3Dix ans après cette expérience de 1944, Carmen reçoit son premier couronnement littéraire, le prix Café Gijón, pour un long récit, le premier publié, qui reprend ce substrat mi-réel mi-fantasmatique de l’arrivée au balnéaire. Ce récit s’intitule significativement El balneario. Entre temps le motif du bagage a considérablement grossi, il est même devenu envahissant comme s’il était à soi seul gros du potentiel littéraire et de l’économie fantastique de l’écriture en cours. De toute évidence, l’œuvre à venir s’annonçait dans le bagage qui associe le père et la fille dans le souvenir de Cabreiroá. Dans le récit de 1954 branché sur cette scène primitive de l’arrivée au balnéaire, le bagage devient une entité explosible, absolument incontrôlable. Dans l’autobus qui emmène la narratrice et son mystérieux compagnon, Carlos, au balnéaire, le bagage est une obsession permanente. La grande préoccupation, ce sont les valises, pluriel repris sous un singulier collectif, le bagage, « el equipaje », mais en fait ce bagage extensible est tantôt singulier et tantôt pluriel. Ces valises vont poser problème au moment de la descente de l’autobus, car celui-ci ne fait qu’un arrêt provisoire qui semble gêner ou contrarier tout le monde à commencer par le contrôleur. L’autobus pressé de repartir laissera les voyageurs à destination du balnéaire sur le bord de la route à côté d’un pont, d’un fleuve et d’un vieux moulin démoli pendant une guerre. Mais justement au moment de descendre, quand se fait sentir l’obligation d’éviter à l’autobus un arrêt prolongé, le bagage se met à gonfler, il est question de plusieurs paquets, de plusieurs valises ; une mallette prend aussi beaucoup d’importance, c’est la mallette dont la narratrice tripotait la petite clef qu’elle avait pendant tout le voyage posée sur son giron. Au moment de descendre, ELLE prend un soin tout particulier de cette mallette apparemment précieuse, elle l’écarte afin de céder le passage à une dame aux cheveux blancs, mais quand elle se retrouve au bord de la route avec son compagnon, il n’est plus question de la mallette. Une fois arrachés à la contemplation du panorama, ils prennent tous deux à pied le chemin du balnéaire et il n’y a plus qu’une valise que Carlos porte jusqu’à l’hôtel tandis qu’elle, libre apparemment de tout bagage, s’amuse à donner des coups de pied dans une petite pierre qu’elle transporte ainsi, en marchant, depuis le pont.

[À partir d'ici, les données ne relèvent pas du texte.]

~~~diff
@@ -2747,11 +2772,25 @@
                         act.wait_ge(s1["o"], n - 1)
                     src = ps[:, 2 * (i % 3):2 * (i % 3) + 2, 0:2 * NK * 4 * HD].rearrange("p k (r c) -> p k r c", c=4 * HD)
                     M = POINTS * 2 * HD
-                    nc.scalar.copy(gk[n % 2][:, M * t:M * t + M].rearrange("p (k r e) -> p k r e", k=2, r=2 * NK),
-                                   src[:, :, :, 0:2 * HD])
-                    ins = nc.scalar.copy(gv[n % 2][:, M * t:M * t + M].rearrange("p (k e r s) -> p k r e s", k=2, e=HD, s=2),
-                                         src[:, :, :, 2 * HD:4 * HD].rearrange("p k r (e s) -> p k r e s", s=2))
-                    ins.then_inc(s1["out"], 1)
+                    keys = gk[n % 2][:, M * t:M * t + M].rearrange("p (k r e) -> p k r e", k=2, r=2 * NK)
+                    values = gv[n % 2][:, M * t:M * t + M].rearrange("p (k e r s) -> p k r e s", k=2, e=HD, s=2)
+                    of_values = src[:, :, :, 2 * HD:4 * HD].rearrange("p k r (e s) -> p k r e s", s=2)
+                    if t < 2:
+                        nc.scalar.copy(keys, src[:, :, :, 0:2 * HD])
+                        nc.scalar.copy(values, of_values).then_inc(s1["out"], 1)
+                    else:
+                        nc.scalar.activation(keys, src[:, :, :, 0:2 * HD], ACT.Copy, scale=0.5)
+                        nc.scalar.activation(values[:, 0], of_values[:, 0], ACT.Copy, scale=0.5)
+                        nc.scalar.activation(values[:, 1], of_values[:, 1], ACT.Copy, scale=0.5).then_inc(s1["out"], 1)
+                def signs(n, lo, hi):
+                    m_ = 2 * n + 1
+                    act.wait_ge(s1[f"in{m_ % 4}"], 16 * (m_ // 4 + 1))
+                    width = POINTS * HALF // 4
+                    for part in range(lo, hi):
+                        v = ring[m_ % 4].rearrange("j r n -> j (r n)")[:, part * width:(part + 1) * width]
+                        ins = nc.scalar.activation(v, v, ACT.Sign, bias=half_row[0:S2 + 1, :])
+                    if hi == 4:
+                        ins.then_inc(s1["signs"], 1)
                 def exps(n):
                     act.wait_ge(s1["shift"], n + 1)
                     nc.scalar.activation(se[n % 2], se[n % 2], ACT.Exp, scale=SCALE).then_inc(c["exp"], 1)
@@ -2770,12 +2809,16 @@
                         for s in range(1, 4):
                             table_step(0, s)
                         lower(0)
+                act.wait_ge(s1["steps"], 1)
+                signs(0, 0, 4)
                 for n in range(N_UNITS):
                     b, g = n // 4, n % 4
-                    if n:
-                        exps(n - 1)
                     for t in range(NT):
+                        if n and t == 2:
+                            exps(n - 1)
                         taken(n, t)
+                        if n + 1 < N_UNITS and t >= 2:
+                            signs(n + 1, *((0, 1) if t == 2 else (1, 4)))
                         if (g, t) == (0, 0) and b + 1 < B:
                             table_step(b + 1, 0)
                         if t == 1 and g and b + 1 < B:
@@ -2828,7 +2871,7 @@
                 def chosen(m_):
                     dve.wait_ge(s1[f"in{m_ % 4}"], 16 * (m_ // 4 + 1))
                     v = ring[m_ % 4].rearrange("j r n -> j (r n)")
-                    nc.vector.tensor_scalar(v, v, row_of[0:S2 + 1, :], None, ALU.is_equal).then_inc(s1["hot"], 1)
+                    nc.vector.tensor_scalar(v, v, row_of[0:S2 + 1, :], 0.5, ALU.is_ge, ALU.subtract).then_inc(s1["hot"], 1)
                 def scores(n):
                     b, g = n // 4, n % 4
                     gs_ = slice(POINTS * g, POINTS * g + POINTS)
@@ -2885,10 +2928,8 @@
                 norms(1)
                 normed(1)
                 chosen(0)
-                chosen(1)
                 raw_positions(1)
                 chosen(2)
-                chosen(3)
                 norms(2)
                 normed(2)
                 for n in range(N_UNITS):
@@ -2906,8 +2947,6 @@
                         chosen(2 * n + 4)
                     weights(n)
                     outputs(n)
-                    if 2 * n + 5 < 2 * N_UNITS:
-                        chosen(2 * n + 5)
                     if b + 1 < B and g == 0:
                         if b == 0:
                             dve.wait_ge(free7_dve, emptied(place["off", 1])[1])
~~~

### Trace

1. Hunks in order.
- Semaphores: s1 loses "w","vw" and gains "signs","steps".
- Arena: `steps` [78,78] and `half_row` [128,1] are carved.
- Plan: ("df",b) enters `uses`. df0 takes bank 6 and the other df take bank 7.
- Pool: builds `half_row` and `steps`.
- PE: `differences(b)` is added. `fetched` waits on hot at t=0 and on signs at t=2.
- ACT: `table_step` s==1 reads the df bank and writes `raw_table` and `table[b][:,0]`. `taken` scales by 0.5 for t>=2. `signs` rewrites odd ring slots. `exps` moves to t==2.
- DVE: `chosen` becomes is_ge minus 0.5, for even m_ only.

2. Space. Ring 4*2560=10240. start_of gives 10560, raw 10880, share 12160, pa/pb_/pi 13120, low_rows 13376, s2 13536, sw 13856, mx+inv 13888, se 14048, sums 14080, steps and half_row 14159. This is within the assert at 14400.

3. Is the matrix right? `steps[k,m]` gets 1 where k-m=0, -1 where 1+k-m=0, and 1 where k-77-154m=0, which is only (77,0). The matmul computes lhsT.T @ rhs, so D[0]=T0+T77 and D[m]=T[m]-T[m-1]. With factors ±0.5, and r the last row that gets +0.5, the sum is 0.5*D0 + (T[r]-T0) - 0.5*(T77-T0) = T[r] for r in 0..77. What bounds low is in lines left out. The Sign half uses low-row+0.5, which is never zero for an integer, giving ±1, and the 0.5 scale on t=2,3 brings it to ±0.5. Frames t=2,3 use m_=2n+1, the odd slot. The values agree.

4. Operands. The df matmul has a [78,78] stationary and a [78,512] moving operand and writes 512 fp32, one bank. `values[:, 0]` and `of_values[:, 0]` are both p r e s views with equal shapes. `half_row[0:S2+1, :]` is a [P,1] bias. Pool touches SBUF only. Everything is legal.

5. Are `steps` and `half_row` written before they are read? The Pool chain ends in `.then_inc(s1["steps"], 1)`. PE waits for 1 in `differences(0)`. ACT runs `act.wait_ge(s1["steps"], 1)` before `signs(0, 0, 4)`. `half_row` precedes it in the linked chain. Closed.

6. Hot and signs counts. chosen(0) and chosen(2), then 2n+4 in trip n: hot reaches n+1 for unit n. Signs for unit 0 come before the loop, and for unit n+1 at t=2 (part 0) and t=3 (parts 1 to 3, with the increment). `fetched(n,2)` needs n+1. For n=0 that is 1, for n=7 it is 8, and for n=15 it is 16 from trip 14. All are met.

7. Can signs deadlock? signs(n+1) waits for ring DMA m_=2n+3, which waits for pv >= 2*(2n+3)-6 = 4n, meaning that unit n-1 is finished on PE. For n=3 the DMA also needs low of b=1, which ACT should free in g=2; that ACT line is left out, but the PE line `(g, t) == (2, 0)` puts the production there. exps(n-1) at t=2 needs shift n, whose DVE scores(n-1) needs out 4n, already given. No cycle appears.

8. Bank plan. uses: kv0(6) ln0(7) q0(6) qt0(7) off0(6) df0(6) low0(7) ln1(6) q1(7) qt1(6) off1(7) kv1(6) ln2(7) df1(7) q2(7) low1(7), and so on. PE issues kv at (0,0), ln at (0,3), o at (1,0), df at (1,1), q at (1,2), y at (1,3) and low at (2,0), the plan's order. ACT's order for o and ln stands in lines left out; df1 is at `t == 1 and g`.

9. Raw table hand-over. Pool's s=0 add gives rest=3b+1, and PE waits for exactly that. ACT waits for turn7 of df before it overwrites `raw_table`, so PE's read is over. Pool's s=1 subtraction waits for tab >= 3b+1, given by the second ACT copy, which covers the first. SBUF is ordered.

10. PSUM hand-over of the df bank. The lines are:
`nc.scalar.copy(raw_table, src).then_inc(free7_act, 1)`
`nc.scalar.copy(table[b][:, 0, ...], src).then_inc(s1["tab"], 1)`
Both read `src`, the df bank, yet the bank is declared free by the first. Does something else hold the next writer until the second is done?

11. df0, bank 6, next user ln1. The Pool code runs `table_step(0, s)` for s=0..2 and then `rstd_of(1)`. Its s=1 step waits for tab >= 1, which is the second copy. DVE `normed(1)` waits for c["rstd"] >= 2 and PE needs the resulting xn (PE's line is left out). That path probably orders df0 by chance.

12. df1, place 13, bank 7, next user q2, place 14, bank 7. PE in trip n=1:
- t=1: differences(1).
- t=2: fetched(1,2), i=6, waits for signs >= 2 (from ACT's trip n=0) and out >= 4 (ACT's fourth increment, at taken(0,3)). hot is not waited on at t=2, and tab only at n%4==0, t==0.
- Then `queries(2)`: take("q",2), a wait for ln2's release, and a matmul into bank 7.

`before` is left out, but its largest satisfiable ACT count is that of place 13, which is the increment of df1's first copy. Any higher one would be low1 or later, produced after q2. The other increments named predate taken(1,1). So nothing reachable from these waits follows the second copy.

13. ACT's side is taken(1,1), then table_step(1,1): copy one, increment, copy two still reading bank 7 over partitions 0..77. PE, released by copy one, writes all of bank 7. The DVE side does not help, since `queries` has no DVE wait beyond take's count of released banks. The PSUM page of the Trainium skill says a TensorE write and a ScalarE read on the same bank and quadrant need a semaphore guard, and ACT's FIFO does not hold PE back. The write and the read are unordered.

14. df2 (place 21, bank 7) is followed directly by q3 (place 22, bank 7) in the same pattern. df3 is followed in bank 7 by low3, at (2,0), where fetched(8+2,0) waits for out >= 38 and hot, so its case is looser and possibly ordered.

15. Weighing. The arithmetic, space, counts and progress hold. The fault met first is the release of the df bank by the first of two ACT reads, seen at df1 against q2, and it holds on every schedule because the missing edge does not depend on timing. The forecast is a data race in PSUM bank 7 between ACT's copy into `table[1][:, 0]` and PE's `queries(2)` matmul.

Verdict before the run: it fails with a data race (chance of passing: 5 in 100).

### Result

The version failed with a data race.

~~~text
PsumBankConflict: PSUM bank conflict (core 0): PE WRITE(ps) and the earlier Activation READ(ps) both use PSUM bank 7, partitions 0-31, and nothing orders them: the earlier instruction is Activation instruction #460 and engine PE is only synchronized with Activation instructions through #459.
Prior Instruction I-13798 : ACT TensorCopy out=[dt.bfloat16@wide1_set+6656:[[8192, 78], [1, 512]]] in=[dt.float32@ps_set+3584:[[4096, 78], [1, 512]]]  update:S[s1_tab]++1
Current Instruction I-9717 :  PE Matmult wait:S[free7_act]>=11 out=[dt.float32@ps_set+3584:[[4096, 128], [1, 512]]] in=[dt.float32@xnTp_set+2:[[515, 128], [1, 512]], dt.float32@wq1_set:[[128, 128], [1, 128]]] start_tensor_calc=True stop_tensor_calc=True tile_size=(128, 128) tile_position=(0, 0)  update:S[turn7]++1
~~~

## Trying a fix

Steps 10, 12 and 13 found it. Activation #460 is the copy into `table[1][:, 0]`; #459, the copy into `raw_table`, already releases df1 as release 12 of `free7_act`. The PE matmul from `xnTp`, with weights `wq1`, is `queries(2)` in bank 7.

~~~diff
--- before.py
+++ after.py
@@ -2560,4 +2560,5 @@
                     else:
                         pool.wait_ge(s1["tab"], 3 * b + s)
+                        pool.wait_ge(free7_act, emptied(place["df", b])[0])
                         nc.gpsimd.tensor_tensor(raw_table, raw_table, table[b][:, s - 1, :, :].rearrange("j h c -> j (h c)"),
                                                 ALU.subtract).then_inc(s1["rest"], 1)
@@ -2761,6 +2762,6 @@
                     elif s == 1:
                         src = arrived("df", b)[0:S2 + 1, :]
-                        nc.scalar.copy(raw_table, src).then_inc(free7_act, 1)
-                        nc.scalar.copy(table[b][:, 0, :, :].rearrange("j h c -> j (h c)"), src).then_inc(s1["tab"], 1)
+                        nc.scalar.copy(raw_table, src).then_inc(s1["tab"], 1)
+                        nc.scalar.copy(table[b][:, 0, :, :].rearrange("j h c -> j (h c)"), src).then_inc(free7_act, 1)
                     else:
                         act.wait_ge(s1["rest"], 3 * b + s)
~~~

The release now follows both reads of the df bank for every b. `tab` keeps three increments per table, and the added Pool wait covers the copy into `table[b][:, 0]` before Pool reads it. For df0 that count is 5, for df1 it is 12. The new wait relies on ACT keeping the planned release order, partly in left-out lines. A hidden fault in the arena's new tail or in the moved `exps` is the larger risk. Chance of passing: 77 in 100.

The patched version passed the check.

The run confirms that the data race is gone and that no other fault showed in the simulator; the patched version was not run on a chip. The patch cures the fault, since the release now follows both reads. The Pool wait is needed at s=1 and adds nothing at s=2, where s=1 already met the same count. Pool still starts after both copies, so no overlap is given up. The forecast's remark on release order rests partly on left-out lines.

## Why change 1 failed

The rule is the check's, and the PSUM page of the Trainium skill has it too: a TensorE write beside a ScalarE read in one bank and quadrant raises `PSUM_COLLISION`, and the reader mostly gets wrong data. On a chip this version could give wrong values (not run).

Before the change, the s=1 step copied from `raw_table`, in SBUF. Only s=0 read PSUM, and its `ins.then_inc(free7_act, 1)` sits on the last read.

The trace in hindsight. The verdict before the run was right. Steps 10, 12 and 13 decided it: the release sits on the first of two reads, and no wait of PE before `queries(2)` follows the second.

4Mais le bagage recommence bientôt à grossir, en particulier quand ELLE se retrouve dans la chambre d’hôtel : « Me pareció que el equipaje era mucho más grande que el que nosotros traíamos en el autobús ; había una infinidad de paquetes de todas las formas y tamaños ».
5Ce bagage dilatable possède les propriétés d’un fluide expansible, mais il est capable aussi de rétractions. L’expansion du bagage dans la chambre d’hôtel met Carlos de méchante humeur et provoque finalement son départ sous le prétexte d’une promenade au jardin et au vieux moulin en ruine. Il faut dire que la mallette réapparue est cause en partie de la méchante disposition de Carlos. Voilà en effet que cette chère mallette occupe à nouveau une place de choix dans le récit, elle est un équivalent de la clé des songes, le talisman qui fait glisser le récit du voyage au balnéaire, subrepticement, vers le fantastique. En ce sens, elle occupe exactement la même place symbolique que le sac blanc offert par le père dans le récit de l’arrivée en voiture à Cabreiroá. Si ce récit contient comme on peut le supposer une part de vérité, il dote rétrospectivement la mallette d’une valeur paternelle : la mallette, comme le sac blanc dix ans plus tôt, permet une révélation, ici la découverte d’une forme littéraire expansible par dédoublement.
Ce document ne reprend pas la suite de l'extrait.